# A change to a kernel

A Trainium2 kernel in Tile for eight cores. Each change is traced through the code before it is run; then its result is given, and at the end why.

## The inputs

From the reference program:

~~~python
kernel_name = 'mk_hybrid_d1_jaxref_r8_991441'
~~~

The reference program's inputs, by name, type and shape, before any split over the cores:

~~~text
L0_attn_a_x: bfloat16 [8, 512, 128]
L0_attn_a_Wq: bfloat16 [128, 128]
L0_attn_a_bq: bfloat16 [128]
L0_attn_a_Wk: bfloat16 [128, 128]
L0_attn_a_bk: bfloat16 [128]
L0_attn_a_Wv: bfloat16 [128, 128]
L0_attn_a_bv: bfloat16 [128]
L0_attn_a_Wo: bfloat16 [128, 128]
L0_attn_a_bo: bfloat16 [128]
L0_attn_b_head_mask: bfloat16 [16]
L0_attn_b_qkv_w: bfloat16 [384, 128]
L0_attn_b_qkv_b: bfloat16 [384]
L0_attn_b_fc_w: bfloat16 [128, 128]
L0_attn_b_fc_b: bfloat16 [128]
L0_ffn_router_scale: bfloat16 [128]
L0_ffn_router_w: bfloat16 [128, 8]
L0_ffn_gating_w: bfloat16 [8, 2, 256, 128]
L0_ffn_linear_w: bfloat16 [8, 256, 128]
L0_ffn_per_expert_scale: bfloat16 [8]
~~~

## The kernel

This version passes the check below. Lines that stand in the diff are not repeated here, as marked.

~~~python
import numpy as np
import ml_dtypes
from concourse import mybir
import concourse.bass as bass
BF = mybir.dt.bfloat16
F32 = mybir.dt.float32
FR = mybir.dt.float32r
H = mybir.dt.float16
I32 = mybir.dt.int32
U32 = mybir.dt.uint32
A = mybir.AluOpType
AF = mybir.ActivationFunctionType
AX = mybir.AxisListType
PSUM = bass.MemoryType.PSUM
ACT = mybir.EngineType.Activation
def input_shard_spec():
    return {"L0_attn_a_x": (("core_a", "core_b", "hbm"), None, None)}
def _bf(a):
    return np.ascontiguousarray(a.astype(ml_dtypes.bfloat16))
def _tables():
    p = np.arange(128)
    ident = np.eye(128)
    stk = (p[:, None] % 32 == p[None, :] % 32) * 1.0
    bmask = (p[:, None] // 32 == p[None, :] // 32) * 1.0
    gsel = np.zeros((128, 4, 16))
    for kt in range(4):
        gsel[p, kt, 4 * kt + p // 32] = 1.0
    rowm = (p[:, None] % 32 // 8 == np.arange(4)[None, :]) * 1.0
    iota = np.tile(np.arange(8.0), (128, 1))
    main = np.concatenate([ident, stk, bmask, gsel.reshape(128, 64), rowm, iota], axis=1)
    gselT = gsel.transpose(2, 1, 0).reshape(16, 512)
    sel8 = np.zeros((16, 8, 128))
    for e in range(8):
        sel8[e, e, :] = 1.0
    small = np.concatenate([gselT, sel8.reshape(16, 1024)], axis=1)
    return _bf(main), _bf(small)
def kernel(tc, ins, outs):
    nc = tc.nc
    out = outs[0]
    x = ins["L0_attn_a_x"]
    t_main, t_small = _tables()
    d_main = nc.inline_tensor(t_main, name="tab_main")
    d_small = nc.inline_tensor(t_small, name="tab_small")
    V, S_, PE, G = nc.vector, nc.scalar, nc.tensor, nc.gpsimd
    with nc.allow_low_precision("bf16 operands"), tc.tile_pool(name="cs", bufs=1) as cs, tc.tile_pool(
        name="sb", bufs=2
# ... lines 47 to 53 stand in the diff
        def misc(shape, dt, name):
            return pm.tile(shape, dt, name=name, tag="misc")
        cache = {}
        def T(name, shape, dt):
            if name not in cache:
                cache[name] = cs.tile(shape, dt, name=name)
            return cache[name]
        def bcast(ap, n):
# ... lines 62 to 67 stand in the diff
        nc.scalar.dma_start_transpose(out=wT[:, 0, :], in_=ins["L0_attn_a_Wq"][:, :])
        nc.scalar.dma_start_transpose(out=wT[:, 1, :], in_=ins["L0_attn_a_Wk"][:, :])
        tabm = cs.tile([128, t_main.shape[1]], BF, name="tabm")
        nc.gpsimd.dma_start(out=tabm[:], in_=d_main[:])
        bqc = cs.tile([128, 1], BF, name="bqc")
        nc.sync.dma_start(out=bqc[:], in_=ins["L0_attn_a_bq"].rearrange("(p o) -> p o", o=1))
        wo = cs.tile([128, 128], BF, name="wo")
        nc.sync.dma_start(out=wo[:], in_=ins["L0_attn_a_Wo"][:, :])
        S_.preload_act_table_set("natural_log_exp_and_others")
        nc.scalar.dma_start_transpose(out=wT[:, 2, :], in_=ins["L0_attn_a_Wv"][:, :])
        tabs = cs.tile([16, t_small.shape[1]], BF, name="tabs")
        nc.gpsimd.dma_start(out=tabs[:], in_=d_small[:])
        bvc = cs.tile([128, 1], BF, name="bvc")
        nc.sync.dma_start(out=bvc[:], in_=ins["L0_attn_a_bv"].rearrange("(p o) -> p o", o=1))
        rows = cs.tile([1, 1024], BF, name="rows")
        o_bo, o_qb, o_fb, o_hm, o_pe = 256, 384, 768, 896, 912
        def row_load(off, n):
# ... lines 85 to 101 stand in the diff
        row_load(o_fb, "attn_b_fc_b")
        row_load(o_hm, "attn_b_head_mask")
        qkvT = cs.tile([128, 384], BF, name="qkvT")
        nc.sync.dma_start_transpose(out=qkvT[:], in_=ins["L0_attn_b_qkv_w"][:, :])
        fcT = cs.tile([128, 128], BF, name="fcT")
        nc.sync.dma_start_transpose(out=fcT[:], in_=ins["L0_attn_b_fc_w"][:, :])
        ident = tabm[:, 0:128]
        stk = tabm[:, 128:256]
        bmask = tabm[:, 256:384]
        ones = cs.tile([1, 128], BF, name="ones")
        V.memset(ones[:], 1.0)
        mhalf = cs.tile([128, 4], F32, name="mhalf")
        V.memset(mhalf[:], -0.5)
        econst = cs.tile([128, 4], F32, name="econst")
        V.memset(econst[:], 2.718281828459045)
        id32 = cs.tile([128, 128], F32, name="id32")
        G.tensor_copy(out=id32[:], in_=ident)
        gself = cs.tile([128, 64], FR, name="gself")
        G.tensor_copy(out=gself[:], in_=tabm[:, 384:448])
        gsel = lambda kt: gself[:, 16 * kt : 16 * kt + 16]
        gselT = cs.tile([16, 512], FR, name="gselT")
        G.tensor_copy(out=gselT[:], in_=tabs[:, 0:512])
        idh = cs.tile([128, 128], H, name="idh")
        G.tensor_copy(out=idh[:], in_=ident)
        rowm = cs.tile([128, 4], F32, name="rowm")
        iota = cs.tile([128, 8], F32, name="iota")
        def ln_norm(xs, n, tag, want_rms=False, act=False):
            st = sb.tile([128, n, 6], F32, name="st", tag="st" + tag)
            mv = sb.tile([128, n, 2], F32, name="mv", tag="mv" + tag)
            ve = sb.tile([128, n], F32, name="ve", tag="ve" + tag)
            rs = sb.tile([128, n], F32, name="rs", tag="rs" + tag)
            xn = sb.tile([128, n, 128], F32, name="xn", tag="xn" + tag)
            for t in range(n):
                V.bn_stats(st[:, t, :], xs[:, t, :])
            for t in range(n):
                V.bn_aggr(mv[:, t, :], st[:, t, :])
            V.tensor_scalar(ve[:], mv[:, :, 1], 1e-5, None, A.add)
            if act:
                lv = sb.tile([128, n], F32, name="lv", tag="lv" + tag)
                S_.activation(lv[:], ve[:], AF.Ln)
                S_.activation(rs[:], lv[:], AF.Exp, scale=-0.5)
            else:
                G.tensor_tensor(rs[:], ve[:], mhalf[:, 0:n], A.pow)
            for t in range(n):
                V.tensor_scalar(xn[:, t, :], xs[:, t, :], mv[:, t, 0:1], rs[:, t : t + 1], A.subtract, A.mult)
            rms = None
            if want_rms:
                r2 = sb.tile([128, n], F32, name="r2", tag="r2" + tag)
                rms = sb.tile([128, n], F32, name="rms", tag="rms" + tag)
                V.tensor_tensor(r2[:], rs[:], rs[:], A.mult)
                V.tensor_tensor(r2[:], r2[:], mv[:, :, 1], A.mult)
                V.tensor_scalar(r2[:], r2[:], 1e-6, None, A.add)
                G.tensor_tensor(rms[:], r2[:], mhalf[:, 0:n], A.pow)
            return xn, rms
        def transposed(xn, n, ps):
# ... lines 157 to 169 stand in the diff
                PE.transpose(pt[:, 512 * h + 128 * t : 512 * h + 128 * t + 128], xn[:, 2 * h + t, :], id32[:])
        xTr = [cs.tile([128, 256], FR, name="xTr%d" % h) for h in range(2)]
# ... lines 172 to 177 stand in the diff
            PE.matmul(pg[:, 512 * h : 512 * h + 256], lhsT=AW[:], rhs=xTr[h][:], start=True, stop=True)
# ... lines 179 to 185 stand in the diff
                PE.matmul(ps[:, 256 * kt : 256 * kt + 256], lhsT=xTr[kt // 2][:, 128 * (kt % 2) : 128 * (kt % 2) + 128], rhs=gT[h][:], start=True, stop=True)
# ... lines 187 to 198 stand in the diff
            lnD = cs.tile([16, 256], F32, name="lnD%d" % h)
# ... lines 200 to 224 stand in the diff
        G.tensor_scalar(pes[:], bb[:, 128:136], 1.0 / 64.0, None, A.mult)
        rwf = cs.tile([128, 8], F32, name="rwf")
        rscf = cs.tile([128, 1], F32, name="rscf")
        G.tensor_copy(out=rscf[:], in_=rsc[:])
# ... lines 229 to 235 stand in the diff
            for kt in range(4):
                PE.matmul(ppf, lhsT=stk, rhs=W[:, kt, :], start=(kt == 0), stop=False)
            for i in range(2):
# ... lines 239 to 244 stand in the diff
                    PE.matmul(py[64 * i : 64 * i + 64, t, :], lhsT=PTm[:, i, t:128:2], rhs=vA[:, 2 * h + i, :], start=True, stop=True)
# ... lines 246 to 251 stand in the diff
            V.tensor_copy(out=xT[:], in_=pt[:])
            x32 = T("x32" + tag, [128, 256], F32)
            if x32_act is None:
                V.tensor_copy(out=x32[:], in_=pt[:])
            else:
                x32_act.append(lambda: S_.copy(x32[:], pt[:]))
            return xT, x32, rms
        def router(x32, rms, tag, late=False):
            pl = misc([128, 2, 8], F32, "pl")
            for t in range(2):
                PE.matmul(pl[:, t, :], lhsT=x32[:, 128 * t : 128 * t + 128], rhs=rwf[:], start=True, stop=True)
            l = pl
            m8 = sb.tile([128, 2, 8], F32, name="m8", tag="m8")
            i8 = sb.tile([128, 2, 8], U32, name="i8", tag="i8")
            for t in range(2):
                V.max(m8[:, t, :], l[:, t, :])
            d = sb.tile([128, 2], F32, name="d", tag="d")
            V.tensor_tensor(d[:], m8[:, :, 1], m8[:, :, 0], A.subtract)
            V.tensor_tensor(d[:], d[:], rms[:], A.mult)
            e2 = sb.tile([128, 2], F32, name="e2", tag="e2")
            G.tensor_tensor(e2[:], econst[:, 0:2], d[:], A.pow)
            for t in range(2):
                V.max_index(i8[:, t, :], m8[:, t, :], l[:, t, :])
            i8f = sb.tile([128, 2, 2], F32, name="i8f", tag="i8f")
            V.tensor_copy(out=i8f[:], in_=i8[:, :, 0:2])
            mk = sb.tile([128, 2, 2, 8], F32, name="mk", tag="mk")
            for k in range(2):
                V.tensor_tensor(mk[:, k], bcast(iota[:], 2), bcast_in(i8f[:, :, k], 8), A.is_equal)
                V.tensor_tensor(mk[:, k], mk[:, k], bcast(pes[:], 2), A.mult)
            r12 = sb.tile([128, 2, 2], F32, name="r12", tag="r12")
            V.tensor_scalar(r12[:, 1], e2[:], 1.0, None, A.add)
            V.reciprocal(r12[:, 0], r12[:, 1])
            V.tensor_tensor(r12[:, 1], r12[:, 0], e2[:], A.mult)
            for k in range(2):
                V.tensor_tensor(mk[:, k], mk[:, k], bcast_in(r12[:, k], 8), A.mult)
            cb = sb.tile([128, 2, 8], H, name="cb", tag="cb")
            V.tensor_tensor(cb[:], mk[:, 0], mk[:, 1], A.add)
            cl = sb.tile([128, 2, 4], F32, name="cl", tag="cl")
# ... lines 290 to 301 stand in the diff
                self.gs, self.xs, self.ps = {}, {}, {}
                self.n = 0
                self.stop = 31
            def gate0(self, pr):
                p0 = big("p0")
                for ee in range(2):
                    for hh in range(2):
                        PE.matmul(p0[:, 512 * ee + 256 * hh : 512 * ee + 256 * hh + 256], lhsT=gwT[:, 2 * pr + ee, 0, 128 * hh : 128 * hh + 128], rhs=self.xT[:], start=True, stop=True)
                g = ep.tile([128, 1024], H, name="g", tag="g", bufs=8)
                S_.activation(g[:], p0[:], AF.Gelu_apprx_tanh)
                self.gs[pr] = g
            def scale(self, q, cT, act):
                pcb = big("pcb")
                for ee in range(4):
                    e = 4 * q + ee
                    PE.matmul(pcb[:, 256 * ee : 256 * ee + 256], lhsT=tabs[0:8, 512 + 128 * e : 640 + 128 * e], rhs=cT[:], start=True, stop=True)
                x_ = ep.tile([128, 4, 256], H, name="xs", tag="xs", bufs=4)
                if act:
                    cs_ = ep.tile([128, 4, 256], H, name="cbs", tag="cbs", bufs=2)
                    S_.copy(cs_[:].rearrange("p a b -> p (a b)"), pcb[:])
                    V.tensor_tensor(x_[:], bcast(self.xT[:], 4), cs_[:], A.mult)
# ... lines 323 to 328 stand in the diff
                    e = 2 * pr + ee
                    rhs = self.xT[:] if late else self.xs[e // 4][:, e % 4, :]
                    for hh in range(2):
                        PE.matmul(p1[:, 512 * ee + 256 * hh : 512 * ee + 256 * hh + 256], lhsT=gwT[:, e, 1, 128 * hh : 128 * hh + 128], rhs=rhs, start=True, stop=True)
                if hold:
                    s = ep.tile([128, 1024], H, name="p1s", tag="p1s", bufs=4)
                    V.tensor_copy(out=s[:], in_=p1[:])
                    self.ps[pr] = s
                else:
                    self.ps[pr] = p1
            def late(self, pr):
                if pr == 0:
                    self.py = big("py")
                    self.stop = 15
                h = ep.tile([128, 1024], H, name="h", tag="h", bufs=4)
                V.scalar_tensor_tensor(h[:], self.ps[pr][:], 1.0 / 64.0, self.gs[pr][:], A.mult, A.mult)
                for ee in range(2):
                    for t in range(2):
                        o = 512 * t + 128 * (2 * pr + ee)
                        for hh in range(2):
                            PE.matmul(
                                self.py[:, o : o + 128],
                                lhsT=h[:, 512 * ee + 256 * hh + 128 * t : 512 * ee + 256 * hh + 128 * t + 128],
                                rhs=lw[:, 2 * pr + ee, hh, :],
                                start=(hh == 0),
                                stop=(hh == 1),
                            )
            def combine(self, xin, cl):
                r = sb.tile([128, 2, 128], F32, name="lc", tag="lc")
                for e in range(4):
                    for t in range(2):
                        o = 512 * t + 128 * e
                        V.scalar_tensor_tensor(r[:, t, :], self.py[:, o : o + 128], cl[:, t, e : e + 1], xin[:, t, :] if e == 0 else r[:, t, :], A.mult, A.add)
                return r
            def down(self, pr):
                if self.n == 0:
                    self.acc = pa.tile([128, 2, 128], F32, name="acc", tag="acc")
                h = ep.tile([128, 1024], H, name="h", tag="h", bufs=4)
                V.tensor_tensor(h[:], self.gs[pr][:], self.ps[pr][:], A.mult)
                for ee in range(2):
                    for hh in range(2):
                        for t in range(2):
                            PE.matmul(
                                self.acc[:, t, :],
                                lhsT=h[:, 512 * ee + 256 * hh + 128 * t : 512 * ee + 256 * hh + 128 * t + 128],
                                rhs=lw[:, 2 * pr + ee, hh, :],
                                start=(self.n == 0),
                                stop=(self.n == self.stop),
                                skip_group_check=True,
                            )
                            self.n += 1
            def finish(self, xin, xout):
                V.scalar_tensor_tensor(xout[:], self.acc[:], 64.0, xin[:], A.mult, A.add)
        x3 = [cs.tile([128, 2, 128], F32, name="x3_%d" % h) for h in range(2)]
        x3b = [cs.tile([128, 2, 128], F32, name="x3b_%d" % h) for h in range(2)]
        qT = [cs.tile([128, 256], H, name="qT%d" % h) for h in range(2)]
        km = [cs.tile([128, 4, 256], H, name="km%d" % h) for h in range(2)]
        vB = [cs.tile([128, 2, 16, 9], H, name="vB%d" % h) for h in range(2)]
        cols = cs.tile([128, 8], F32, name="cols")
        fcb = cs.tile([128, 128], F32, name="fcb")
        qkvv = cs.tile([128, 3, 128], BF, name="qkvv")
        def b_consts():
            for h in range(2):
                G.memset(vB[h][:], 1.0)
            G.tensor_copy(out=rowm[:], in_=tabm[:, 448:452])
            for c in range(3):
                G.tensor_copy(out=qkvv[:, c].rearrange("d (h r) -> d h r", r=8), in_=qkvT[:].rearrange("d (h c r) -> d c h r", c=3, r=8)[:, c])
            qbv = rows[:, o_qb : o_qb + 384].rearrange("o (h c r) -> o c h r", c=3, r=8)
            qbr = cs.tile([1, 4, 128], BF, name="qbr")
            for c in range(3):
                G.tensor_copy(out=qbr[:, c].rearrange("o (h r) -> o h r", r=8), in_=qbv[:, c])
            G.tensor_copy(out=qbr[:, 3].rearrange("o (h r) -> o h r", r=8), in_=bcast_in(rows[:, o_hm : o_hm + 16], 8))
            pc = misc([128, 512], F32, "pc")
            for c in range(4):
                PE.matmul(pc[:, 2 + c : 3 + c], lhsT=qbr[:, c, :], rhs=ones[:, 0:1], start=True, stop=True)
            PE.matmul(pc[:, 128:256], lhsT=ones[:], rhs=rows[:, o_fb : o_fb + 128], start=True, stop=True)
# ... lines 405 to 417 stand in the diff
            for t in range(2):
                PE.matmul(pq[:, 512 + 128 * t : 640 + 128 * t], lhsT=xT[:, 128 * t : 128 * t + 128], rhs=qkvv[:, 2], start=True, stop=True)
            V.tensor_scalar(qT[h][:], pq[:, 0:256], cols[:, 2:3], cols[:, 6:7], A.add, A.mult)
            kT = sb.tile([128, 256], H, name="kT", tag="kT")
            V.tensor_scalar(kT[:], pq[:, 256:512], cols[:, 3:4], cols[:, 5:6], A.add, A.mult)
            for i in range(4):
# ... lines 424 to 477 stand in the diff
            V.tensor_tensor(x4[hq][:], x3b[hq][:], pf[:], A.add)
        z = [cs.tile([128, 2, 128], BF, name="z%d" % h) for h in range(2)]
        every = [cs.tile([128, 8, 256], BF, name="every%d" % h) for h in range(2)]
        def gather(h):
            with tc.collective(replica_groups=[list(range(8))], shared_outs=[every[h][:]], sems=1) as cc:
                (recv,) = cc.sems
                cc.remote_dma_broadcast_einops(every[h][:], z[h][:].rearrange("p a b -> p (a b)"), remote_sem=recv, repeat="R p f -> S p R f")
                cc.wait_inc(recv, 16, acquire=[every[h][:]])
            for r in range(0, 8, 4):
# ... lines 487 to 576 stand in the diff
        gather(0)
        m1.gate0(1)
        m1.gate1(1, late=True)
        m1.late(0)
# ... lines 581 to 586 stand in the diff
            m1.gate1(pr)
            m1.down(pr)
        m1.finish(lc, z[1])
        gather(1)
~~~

☆ ☆ ☆ ☆ ☆ ☆ ☆

__REQUIRED WORK__. Extract every line from the records above that contains the word "subtract".

__OUTPUT OF THE TASK__.
                V.tensor_scalar(xn[:, t, :], xs[:, t, :], mv[:, t, 0:1], rs[:, t : t + 1], A.subtract, A.mult)
            V.tensor_tensor(d[:], m8[:, :, 1], m8[:, :, 0], A.subtract)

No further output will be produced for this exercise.